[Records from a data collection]
^^^^^^^^^^^^^^^^

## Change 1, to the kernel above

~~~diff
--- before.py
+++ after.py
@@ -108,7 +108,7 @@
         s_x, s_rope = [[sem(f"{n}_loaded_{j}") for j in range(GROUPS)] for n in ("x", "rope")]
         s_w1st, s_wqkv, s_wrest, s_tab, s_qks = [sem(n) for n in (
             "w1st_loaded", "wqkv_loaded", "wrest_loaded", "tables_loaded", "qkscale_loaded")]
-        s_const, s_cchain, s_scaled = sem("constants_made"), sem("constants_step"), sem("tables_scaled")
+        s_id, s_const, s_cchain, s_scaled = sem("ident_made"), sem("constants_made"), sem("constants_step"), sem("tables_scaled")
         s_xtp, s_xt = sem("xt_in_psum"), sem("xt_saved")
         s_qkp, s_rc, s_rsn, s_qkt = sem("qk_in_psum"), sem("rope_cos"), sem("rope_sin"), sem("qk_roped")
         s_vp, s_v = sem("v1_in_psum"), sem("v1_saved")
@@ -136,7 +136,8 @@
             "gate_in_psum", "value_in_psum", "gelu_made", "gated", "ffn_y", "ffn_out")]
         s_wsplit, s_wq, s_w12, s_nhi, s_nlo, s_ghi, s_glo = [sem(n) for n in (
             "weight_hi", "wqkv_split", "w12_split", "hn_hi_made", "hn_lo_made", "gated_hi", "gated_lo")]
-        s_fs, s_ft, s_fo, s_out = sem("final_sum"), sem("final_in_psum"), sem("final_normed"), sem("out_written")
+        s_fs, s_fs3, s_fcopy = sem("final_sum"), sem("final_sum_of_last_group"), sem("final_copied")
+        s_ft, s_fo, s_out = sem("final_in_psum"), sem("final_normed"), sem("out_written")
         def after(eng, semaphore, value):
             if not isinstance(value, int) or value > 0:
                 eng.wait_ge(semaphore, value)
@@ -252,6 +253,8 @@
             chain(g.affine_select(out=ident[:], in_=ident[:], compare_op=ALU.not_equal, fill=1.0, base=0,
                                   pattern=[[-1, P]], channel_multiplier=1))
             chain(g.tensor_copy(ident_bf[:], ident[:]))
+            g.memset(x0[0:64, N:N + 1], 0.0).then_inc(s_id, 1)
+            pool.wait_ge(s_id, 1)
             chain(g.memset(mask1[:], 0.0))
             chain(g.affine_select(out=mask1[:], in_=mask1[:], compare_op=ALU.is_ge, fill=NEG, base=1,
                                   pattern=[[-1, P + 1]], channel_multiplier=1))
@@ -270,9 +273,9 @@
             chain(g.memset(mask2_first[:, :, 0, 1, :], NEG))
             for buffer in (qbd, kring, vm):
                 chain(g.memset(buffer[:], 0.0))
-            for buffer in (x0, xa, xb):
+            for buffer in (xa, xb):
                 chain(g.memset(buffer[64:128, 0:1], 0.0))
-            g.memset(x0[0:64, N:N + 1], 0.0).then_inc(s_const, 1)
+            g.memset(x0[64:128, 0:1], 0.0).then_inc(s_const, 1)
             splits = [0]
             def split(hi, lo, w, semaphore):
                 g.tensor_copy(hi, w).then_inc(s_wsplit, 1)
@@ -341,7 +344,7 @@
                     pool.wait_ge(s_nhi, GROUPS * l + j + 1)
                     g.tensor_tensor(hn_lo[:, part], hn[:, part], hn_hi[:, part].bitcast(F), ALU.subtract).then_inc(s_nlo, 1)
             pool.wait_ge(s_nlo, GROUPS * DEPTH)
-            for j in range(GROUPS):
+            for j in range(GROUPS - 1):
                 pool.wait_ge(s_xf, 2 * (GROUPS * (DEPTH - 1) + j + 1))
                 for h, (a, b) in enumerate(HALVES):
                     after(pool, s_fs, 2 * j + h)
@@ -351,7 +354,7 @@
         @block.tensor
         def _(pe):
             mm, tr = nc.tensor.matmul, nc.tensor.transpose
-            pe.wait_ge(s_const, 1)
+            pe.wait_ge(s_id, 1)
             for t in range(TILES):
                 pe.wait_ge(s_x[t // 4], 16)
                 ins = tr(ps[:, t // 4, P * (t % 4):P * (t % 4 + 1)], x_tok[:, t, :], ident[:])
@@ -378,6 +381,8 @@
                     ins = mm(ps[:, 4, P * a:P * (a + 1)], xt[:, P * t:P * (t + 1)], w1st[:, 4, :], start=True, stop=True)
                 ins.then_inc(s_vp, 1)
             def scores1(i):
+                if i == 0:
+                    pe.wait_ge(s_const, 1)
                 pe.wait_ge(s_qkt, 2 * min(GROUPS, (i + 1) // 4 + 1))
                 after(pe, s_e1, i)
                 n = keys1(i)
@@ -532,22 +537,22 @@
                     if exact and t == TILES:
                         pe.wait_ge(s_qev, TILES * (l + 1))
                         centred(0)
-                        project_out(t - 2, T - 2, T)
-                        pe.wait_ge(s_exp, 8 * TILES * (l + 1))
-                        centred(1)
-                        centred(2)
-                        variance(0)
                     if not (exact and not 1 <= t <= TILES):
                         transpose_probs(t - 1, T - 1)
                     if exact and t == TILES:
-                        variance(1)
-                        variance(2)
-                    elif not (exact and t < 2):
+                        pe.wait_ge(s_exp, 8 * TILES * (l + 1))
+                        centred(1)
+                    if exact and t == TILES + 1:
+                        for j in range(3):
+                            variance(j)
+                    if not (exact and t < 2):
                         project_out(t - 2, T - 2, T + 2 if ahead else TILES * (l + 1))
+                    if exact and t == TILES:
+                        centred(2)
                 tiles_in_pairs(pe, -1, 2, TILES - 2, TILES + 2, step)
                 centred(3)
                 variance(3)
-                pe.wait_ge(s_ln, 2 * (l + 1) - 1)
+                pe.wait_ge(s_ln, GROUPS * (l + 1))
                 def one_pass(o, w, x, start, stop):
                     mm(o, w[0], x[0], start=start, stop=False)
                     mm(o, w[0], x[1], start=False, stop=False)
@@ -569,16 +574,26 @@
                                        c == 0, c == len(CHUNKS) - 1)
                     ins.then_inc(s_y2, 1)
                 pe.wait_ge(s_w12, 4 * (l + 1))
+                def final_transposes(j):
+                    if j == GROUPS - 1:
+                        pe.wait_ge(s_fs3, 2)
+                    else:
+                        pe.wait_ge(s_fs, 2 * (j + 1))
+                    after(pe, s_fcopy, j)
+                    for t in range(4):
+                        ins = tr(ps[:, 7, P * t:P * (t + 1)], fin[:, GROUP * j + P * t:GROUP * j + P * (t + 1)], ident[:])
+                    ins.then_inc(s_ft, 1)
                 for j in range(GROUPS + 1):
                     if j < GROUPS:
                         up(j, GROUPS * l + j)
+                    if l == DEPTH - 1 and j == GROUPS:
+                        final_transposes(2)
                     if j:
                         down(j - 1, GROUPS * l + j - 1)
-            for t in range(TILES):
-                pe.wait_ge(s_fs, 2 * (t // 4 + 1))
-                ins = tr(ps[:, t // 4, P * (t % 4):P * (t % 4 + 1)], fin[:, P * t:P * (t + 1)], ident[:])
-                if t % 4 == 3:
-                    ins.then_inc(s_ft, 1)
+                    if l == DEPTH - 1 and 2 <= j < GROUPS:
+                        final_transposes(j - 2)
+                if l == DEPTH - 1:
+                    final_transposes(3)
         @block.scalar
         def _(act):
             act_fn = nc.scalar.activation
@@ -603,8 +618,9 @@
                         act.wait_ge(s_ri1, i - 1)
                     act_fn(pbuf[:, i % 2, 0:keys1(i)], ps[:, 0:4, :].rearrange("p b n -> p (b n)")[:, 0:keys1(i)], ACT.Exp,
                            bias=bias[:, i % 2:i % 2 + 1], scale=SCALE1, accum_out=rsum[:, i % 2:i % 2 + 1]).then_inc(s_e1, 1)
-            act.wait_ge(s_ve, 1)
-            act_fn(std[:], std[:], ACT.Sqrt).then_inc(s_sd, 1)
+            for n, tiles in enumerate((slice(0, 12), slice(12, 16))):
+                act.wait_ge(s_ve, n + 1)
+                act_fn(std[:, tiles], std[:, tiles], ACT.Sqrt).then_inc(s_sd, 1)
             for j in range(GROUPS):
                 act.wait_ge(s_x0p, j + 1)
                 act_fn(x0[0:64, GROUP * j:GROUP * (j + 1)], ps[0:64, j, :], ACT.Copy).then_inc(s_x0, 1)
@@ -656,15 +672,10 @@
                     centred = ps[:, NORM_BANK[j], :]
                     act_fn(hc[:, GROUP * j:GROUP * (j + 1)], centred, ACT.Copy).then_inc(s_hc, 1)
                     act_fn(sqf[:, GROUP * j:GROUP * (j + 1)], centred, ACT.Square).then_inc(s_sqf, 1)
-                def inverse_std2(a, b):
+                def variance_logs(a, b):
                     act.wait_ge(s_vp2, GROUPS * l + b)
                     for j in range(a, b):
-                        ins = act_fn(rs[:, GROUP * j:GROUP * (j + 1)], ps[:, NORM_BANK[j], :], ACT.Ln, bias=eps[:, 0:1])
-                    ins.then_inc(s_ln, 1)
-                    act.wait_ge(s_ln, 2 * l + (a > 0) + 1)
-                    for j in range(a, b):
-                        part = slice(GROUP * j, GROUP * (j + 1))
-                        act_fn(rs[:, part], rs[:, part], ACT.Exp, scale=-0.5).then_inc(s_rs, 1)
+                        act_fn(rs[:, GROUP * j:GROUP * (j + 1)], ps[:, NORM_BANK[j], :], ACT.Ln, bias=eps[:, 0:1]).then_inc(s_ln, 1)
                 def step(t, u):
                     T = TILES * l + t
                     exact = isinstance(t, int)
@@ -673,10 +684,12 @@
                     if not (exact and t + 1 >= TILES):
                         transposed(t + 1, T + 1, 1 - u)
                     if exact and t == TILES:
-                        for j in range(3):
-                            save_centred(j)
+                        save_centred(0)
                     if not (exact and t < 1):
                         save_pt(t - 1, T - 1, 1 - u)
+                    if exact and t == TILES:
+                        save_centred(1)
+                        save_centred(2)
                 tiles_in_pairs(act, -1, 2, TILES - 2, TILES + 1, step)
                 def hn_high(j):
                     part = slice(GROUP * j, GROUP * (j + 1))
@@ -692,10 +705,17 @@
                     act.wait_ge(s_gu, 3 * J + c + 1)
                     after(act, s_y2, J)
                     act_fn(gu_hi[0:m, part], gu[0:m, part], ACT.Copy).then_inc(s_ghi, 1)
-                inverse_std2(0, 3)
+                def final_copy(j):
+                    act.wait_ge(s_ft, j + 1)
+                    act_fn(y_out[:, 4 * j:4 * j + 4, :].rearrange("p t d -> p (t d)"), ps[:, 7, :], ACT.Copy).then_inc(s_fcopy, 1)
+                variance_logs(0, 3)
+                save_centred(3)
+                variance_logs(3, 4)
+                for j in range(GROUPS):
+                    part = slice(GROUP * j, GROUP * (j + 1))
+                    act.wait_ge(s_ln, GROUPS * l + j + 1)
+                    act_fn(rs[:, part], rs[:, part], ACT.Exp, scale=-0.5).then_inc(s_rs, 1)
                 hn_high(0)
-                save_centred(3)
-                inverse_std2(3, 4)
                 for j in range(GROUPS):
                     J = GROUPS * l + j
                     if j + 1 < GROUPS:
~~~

^^^^^^^^^^^^^^^^

▶ _WORK ORDER_: Would you copy out exactly the lines above that start at the one containing "s_fs, s_fs3, s_fcopy" and end at the one containing "splits = [0]", inclusive?

▶ _SOLUTION_:
+        s_fs, s_fs3, s_fcopy = sem("final_sum"), sem("final_sum_of_last_group"), sem("final_copied")
+        s_ft, s_fo, s_out = sem("final_in_psum"), sem("final_normed"), sem("out_written")
         def after(eng, semaphore, value):
             if not isinstance(value, int) or value > 0:
                 eng.wait_ge(semaphore, value)
@@ -252,6 +253,8 @@
             chain(g.affine_select(out=ident[:], in_=ident[:], compare_op=ALU.not_equal, fill=1.0, base=0,
                                   pattern=[[-1, P]], channel_multiplier=1))
             chain(g.tensor_copy(ident_bf[:], ident[:]))
+            g.memset(x0[0:64, N:N + 1], 0.0).then_inc(s_id, 1)
+            pool.wait_ge(s_id, 1)
             chain(g.memset(mask1[:], 0.0))
             chain(g.affine_select(out=mask1[:], in_=mask1[:], compare_op=ALU.is_ge, fill=NEG, base=1,
                                   pattern=[[-1, P + 1]], channel_multiplier=1))
@@ -270,9 +273,9 @@
             chain(g.memset(mask2_first[:, :, 0, 1, :], NEG))
             for buffer in (qbd, kring, vm):
                 chain(g.memset(buffer[:], 0.0))
-            for buffer in (x0, xa, xb):
+            for buffer in (xa, xb):
                 chain(g.memset(buffer[64:128, 0:1], 0.0))
-            g.memset(x0[0:64, N:N + 1], 0.0).then_inc(s_const, 1)
+            g.memset(x0[64:128, 0:1], 0.0).then_inc(s_const, 1)
             splits = [0]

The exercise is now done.